Trump sent a massive and divisive dog whistle out last time when he said "Make America great
Again" when America has never been great for a lot of people. But realistically-- it was great for those white working class voters who got the full benefit of the New Deal and generations of more Keynsean democrats... they just couldn't hear and couldn't fear the ugliness of that
"again" when the same boot of economic vulnerability has also been planted on their throats, and rural America is going through the same decline as urban America has long dealt with...
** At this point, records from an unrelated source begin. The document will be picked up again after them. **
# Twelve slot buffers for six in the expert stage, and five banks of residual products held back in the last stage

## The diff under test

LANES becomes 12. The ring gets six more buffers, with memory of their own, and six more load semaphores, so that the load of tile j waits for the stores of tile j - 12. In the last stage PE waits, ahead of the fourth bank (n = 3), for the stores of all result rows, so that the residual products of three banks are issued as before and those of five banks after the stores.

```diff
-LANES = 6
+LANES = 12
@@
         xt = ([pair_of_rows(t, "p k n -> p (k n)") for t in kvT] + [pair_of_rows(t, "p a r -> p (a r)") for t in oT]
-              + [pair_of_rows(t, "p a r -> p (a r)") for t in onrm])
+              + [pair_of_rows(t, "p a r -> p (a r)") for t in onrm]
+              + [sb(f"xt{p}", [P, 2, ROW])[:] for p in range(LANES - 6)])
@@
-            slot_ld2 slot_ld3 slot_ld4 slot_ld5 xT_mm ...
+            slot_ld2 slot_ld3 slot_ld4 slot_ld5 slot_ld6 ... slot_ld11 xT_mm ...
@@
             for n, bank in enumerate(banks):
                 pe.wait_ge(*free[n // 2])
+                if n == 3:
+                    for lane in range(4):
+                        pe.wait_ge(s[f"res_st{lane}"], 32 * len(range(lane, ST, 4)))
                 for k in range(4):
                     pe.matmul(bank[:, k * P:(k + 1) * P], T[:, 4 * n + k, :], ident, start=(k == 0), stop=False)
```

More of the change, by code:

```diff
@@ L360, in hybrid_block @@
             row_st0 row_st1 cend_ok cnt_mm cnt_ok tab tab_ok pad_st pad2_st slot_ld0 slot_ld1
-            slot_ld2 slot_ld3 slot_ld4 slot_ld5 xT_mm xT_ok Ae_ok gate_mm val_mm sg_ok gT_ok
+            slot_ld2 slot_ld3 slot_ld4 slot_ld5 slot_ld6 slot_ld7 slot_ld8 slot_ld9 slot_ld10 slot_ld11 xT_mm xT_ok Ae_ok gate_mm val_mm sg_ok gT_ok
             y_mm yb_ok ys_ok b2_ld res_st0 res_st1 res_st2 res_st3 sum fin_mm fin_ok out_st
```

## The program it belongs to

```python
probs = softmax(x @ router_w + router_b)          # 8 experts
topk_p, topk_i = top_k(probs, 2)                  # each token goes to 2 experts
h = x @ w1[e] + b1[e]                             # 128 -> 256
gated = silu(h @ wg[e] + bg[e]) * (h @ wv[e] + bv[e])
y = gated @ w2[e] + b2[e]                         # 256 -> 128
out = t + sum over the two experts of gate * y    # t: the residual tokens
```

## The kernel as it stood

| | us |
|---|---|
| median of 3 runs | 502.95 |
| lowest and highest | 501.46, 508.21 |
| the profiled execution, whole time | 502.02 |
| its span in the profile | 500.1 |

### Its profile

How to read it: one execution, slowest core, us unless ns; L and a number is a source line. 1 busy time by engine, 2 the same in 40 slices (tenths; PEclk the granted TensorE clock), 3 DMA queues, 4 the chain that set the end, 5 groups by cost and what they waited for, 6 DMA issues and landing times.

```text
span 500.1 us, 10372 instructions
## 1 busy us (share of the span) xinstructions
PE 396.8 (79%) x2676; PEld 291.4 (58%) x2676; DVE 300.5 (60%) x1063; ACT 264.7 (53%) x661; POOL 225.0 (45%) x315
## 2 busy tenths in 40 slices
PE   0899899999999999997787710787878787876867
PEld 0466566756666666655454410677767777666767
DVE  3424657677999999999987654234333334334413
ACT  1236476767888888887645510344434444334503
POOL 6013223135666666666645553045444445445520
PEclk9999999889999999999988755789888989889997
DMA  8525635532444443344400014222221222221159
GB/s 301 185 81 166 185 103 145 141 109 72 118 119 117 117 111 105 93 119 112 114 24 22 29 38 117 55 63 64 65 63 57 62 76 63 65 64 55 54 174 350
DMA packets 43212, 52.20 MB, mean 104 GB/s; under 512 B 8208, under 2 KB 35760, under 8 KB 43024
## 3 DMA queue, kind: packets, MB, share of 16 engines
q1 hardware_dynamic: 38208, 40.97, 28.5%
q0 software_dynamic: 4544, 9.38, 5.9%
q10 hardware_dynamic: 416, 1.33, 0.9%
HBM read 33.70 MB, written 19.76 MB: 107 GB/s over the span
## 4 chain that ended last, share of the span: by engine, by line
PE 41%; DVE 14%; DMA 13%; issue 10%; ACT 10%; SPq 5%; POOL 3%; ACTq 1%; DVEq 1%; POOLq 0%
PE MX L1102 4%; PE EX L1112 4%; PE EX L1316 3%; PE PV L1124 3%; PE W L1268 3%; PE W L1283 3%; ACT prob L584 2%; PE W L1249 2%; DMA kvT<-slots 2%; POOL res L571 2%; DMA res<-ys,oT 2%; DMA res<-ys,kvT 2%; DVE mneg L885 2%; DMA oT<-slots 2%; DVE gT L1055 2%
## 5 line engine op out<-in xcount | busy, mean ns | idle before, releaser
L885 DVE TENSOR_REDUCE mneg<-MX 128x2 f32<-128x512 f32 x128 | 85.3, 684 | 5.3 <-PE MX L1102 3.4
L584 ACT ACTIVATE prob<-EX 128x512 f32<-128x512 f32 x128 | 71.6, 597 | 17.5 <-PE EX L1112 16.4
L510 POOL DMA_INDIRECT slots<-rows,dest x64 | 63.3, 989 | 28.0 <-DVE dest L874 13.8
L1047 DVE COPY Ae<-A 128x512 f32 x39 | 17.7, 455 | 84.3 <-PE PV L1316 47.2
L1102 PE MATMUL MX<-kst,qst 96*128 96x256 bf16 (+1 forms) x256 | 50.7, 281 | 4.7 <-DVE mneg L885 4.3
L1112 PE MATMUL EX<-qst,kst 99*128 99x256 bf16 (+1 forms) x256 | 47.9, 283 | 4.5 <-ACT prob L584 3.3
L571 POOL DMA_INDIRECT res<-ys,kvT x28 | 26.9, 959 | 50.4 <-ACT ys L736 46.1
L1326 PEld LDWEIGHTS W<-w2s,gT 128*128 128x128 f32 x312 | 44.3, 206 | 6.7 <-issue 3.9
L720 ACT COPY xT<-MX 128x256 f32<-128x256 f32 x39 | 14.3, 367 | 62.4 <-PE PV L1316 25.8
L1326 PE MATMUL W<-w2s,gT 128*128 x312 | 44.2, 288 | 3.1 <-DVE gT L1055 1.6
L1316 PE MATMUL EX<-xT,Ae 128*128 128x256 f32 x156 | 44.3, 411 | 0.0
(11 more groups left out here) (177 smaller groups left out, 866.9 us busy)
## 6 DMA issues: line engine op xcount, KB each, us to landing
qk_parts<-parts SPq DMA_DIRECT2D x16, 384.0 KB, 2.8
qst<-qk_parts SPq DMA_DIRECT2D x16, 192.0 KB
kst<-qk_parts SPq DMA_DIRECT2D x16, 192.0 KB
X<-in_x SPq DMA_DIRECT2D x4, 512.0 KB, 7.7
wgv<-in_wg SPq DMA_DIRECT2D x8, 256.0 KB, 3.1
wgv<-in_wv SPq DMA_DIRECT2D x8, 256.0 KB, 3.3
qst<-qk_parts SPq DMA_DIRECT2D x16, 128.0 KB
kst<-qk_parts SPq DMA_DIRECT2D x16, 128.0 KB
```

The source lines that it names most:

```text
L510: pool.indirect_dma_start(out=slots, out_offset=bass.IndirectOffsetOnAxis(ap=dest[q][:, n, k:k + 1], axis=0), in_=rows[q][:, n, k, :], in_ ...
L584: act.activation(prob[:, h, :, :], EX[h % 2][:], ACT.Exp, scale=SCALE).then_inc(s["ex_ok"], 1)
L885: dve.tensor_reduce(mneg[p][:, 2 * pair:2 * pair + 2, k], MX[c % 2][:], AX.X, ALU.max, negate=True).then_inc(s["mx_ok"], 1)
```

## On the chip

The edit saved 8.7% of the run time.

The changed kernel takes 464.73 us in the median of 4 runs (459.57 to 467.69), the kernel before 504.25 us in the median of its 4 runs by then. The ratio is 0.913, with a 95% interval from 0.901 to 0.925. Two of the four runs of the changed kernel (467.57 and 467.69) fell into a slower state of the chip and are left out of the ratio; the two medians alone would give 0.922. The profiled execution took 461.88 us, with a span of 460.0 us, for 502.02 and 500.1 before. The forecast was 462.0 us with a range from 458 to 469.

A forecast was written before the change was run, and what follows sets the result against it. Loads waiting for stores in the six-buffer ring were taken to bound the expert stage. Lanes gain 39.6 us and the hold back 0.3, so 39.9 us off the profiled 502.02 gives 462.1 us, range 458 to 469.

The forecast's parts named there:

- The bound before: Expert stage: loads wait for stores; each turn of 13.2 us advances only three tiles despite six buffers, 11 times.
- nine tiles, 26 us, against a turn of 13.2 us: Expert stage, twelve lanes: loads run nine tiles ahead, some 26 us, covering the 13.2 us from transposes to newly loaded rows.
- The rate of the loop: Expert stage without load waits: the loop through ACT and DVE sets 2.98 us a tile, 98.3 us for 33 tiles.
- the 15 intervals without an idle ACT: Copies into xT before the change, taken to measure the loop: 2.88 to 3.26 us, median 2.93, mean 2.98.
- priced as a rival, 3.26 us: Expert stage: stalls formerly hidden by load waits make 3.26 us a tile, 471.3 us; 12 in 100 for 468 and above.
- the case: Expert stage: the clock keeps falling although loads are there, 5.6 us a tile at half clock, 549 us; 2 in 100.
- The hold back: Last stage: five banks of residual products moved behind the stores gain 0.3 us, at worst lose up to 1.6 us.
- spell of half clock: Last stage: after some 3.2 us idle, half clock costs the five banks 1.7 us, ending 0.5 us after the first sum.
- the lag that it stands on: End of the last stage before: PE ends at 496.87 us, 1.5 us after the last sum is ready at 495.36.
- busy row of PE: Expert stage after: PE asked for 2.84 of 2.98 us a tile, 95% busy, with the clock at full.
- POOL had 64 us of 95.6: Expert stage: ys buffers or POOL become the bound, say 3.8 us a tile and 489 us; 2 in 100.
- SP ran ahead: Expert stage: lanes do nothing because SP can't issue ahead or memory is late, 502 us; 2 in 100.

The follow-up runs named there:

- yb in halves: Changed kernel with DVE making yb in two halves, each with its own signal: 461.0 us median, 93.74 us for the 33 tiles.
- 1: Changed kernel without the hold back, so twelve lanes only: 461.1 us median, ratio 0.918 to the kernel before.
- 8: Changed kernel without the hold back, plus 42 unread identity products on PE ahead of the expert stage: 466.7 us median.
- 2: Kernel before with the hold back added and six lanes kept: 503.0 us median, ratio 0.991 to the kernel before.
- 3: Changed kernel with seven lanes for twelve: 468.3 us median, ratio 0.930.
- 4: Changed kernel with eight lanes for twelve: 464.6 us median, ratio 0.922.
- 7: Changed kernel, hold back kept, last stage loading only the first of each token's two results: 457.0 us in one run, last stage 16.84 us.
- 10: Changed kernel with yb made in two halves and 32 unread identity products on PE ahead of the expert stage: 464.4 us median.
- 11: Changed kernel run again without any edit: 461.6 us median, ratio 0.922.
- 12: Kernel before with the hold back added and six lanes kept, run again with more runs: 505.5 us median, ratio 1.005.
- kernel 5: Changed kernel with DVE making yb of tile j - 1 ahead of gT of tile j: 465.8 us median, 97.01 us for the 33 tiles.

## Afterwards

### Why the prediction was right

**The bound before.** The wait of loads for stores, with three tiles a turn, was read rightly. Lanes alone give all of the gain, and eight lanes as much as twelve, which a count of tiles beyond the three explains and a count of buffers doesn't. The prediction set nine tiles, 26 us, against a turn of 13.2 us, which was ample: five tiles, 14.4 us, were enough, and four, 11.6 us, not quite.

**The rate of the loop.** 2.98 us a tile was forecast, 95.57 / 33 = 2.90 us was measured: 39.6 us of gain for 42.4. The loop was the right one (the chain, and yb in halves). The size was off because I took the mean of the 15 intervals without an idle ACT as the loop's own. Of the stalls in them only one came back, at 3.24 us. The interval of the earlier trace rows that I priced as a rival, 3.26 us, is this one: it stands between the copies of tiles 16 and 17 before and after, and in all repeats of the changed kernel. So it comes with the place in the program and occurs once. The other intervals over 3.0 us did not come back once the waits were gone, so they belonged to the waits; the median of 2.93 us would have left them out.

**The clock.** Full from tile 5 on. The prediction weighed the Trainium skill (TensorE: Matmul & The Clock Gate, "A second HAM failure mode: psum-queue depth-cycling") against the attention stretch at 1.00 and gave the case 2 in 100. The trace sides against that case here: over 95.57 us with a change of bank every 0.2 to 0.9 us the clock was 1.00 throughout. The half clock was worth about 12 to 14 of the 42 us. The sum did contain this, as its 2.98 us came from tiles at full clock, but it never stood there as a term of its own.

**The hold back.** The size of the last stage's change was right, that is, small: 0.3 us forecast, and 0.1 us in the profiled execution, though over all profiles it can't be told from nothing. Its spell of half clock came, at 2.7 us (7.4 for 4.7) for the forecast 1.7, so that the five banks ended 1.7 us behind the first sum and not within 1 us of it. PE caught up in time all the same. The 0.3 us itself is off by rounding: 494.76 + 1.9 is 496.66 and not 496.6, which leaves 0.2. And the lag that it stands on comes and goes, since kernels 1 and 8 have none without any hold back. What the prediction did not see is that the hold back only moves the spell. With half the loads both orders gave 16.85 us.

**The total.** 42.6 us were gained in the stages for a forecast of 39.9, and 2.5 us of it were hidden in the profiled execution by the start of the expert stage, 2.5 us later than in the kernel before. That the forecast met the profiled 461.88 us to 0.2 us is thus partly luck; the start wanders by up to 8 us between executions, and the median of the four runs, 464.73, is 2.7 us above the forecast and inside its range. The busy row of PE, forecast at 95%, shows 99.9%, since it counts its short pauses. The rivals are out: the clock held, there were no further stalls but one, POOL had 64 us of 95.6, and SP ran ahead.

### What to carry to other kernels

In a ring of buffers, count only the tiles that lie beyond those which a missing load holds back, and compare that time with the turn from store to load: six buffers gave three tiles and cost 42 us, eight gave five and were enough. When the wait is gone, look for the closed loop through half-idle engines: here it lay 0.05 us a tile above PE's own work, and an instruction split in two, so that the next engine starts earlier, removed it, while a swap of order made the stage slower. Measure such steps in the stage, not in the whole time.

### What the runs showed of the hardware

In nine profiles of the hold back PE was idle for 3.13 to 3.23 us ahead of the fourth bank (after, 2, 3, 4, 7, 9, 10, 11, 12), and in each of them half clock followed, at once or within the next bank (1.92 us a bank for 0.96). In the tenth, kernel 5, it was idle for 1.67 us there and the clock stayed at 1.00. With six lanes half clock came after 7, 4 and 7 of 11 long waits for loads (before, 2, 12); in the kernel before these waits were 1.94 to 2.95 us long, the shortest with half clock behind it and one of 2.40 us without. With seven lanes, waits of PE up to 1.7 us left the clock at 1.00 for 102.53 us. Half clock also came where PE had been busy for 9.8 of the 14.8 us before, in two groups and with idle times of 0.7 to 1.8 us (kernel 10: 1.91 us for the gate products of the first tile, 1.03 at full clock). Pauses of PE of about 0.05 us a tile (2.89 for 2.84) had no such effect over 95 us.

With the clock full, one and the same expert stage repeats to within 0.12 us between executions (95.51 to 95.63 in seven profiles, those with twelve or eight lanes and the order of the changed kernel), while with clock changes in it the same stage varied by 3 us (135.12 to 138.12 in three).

...in large part because of the policies of Bill Clinton and the 3rd way Democrats. It was just really, really, REALLY unfortunate that the candidate was Hillary Clinton.
This is why Progressives should win, and why I am also not afraid of what's going on in the Yang camp-- he can play a positive unifying role here (as can Tulsi Gabbard). He is, as a younger Asian man, privileged to be able to talk about men’s issues and poor white people’s issues in a way that Bernie or Warren really can’t without being called bigoted. As a entrepreneur/capitalist he is able to speak to how venture folks and small businesses really should be part of the progressive coalition— as they massively benefit from federally government backed health, education, and social insurance that they themselves cannot afford for their workers. Yang speaks to robust social insurance = small local business creation in a way Bernie really doesn't know how to.
Elites win when the people are divided; as that Youtube video I posted talks about the key to successful politics is playing on those differences to divide and conquer: to win with the least required support from divided groups while taking donor $$$-- make re-election rates as high as possible with favorability as low as possible, and yourself as rich as possible.
There will always be division because different groups do have different interests. Bernie should get a better answer on Reparations and it's not an answer that is going to help him win Minnesota. But when enough of the people have been trampled on-- when it really is 1% vs. the 99%, then the 99% starts to act a whole lot more like one unifiable block, and the calculus of winning elections swings massively in favor of progressives. That change in the calculus is what's truly remarkable about what happened in 2016-- and as Noam Chomsky said, the remarkable thing about 2016 was not Donald Trump (who is playing the same cynical game as the others), but Bernie Sanders, who is refusing to play the game of division.
We can win this with not the left base, or the right base, but the will of the people-- and we can do it by demanding economic and social justice, and by promising to end the wars. The people are ready for a real revolution.